Nach ca. 40min. nähern wir uns der Küste von Caye Caulker, die gesäumt ist von Kokospalmen und bunten pastellfarbenen Holzhäuschen. Im Hintergrund erheben sich die sehr dezent gehaltenen Guest Houses, Hostels und wenigen Hotels. Eine Backpacker-Insel eben. Als ich die Insel betrete und der Sand unter meinen Füßen nachgibt, überkommt mich ein Gefühl der Entspannung. Es wirkt alles sehr relaxed und harmonisch. Die Tatsache, dass es hier, bis auf einige wenige Ausnahmen keine Autos gibt, trägt sicherlich ihren Teil dazu bei. Einzig die kleinen weißen Golf Carts bahnen sich leise und in mäßiger Geschwindigkeit ihren Weg über die Schotterstraßen. Ein völliges Kontrastprogramm zu Guatemala. Weißer Korallensand und Kokospalmen anstelle von Dschungel und Vulkangestein. Golf Carts und Fahrräder anstelle von Motorrollern und Chicken Buses. Reggae Sounds statt Salsa Musik. Ich beschließe mir zunächst eine Übersicht zu verschaffen und renne mit Sack und Pack, rund eine Stunde über die kleine Insel. Caye Caulker ist sehr übersichtlich und kann ich zwei Stunden komplett umrundet werden. Während meiner Erkundungstour erkenne ich schnell, dass die Insel zwar ein schönes Lächeln aber faule Zähne hat, denn nur auf einer Seite ist sie wirklich schön. Die „Rückseite“ hingegen ist stark heruntergekommen und lädt kaum dazu ein sich hier länger aufhalten zu wollen. Vermoderte Holzhäuser reihen sich an heruntergekommene Baracken, teilweise bewohnt und teilweise sich selbst überlassen. Die meisten Häuser sind komplett aus Holz, haben ein flaches Dach, meist eine Veranda und sind auf Stelzen gebaut, um die Unebenheiten des Untergrundes auszugleichen. Die spröden Balken und blätternde Farbe lassen darauf schließen, dass einige der Häuser durchaus ansehnlich waren. Doch diese Zeiten sind längst vorbei. Ein ausgedientes, rostiges Motorboot in einem der Vorgärten rundet das Bild ab. Wie überall auf meiner bisherigen Reise gibt es auch hier herrenlose Hunde, die aber alle lange nicht so vernachlässigt aussehen, wie in Guatemala. Es gibt sogar ein kleines Tierheim, das sich den verwaisten Hunden annimmt und ihnen, zumindest vorrübergehend, ein zu Hause bietet.

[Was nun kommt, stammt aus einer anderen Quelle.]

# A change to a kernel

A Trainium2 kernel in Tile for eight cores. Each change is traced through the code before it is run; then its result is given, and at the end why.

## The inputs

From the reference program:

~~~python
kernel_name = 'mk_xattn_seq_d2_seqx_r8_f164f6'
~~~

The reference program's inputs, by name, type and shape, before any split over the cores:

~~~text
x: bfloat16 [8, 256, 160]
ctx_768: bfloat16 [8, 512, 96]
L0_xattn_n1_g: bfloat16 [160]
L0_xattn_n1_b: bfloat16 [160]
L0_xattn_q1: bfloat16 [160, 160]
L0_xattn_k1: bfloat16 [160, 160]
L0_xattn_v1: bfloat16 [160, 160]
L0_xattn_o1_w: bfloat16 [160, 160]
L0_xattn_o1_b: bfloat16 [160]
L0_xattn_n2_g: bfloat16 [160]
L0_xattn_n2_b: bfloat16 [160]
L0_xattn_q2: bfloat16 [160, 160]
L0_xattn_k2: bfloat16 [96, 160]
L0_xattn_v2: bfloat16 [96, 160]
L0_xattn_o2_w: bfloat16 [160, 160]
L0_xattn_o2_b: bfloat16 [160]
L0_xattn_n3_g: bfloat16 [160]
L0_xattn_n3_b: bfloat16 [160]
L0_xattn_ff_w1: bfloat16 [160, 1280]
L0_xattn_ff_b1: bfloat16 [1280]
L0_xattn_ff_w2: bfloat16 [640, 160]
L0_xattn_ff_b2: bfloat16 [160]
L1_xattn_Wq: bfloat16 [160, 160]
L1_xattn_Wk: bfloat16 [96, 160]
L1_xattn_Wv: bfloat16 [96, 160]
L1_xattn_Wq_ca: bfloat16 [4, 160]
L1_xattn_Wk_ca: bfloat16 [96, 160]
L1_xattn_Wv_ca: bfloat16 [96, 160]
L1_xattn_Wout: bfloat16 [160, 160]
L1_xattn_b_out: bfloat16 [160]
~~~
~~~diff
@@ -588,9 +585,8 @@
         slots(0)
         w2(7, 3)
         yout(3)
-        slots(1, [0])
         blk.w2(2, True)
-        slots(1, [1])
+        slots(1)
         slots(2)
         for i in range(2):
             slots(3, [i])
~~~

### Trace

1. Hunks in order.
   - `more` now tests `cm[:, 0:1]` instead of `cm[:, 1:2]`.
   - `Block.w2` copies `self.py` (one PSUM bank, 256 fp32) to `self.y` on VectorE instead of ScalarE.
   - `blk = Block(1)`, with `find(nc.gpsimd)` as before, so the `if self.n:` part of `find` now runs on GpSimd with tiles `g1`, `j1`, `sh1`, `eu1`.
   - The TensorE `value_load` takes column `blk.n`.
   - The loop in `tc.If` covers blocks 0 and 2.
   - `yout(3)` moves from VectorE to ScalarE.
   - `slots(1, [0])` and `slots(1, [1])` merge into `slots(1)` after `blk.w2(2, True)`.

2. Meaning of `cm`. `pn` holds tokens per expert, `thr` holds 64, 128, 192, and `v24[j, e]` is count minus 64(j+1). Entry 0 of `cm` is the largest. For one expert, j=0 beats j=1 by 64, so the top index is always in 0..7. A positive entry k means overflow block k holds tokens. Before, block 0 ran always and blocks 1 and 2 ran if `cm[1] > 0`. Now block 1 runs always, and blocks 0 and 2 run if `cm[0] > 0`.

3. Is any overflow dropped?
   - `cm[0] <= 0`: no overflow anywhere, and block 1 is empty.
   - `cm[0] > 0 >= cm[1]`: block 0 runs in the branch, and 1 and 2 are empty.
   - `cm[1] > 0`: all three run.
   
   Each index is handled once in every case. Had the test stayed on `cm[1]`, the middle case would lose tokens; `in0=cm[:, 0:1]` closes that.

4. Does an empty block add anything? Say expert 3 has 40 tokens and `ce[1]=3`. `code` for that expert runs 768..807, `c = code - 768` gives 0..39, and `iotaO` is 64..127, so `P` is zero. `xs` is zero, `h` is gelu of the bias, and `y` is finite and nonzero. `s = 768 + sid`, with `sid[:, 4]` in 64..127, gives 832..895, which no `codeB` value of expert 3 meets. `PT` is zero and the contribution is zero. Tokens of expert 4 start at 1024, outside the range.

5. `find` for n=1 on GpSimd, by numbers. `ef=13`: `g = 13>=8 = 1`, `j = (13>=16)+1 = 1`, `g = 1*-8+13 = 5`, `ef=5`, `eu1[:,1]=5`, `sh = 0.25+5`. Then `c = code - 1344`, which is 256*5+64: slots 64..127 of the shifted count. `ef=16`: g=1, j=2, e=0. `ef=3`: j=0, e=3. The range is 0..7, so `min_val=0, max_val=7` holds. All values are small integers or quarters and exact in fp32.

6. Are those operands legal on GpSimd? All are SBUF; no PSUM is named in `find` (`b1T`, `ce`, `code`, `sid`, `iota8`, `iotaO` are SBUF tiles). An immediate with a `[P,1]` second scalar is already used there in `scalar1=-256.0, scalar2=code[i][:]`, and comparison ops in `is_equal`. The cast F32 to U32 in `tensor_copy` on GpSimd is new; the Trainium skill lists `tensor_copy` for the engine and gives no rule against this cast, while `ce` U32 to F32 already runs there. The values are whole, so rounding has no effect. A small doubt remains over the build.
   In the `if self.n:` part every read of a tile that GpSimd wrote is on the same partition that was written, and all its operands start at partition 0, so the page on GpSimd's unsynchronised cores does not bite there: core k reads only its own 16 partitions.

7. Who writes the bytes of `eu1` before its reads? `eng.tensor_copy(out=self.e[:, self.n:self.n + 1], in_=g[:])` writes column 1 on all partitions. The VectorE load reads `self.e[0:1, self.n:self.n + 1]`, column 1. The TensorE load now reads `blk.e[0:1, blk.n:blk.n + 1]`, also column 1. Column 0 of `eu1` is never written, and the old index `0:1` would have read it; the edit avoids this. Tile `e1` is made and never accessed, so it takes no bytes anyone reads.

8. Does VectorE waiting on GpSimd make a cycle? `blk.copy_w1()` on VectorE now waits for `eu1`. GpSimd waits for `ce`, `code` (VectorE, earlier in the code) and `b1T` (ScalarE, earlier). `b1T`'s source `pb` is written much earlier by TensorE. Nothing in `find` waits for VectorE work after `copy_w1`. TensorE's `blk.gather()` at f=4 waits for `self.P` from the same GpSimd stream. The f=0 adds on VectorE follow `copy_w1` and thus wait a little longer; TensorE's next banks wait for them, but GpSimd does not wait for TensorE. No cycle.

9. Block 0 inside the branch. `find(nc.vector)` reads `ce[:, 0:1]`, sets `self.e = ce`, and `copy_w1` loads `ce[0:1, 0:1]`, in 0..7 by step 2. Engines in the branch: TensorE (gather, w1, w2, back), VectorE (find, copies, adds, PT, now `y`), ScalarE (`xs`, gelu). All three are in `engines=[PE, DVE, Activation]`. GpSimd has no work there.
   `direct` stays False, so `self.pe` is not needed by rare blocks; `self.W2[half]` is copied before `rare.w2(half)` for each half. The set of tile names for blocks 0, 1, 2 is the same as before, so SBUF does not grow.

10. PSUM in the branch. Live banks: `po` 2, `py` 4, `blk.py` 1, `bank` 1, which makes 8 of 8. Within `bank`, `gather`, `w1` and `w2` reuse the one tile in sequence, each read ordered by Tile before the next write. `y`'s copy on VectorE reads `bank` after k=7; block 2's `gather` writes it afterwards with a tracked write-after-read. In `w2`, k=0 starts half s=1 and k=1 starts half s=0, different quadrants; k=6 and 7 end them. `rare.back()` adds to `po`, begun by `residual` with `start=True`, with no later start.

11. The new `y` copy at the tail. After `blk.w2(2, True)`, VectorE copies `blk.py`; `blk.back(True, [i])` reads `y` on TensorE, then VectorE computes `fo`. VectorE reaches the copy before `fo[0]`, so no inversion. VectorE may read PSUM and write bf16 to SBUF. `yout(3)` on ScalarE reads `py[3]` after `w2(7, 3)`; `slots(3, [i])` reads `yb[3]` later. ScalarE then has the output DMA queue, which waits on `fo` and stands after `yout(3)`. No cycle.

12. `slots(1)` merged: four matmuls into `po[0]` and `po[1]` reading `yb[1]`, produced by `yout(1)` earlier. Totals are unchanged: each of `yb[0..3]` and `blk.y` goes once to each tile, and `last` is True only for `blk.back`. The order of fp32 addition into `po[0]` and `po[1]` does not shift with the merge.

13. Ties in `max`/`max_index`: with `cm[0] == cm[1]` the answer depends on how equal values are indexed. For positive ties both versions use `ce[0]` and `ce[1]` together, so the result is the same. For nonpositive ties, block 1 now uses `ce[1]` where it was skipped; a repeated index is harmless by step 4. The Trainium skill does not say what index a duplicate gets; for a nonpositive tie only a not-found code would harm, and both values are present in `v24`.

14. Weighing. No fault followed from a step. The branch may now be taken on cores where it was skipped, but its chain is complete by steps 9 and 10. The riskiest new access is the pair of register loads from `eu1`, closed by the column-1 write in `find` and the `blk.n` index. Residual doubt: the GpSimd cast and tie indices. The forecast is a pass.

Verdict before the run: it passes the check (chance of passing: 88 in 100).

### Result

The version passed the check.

Ich bin erleichtert als ich meinen Rucksack endlich auf das Bett meiner kleinen Unterkunft werfen kann. Zwar zahle ich umgerechnet 26,-€ pro Nacht, erhalte dafür aber ein Einzelzimmer mit eigenem Bad und einem kleinen Balkon mit Hängematte. Erst jetzt bemerke ich den Schmerz den das Gewicht meines Gepäcks in meinen Schultern hinterlassen hat. Kurz darauf liege ich in der Hängematte und lasse den Tag Revue passieren. Es ist tatsächlich schön, einmal ganz für mich allein zu sein. Kein Hostel, keine Traveller, keine Friends2Go. Nur ich und… nanu, wer ist denn sie? Ich bin wohl doch nicht so alleine wie ich dachte. Sie muss mich beobachtet haben, als ich mich erschöpft in meine Hängematte schmiss und hat die Chance ergriffen um sogleich in die Offensive zu gehen. Ohne das ich auch nur ein Wort sagen oder mich irgendwie zur Wehr setzen kann, springt sie mit einem Satz zur mir auf die Hängematte. Ich komme nicht umher sie zu streicheln, was sie zu gleich als Aufforderung auffasst, es sich auf meinem Schoss bequem zu machen. Die Krallen ihrer Pfoten graben sich dabei genüsslich in den dünnen Stoff meines T-Shirts. Kurz darauf schließt sie ihre Augen und schläft schnurrend auf mir ein. Ich gebe ihr den Namen KitCat und bevor ich schließlich ins Bett gehe, stelle ich ihr noch etwas Futter vor die Tür, das ich eben für sie im Supermarkt nebenan gekauft habe. Für die Dauer meines Aufenthaltes wird sie von nun an jeden Abend auf meinem Balkon auf mich warten. Das „Friends2Go“-Prinzip lässt sich somit also auch problemlos auf die Tierwelt anwenden. Und noch ein Prinzip, dass ich während meines Besuchs in der Grundschule in Ciudad Vieja erlernen durfte findet hier ebenfalls Anwendung. „Will eine, wollen alle!“.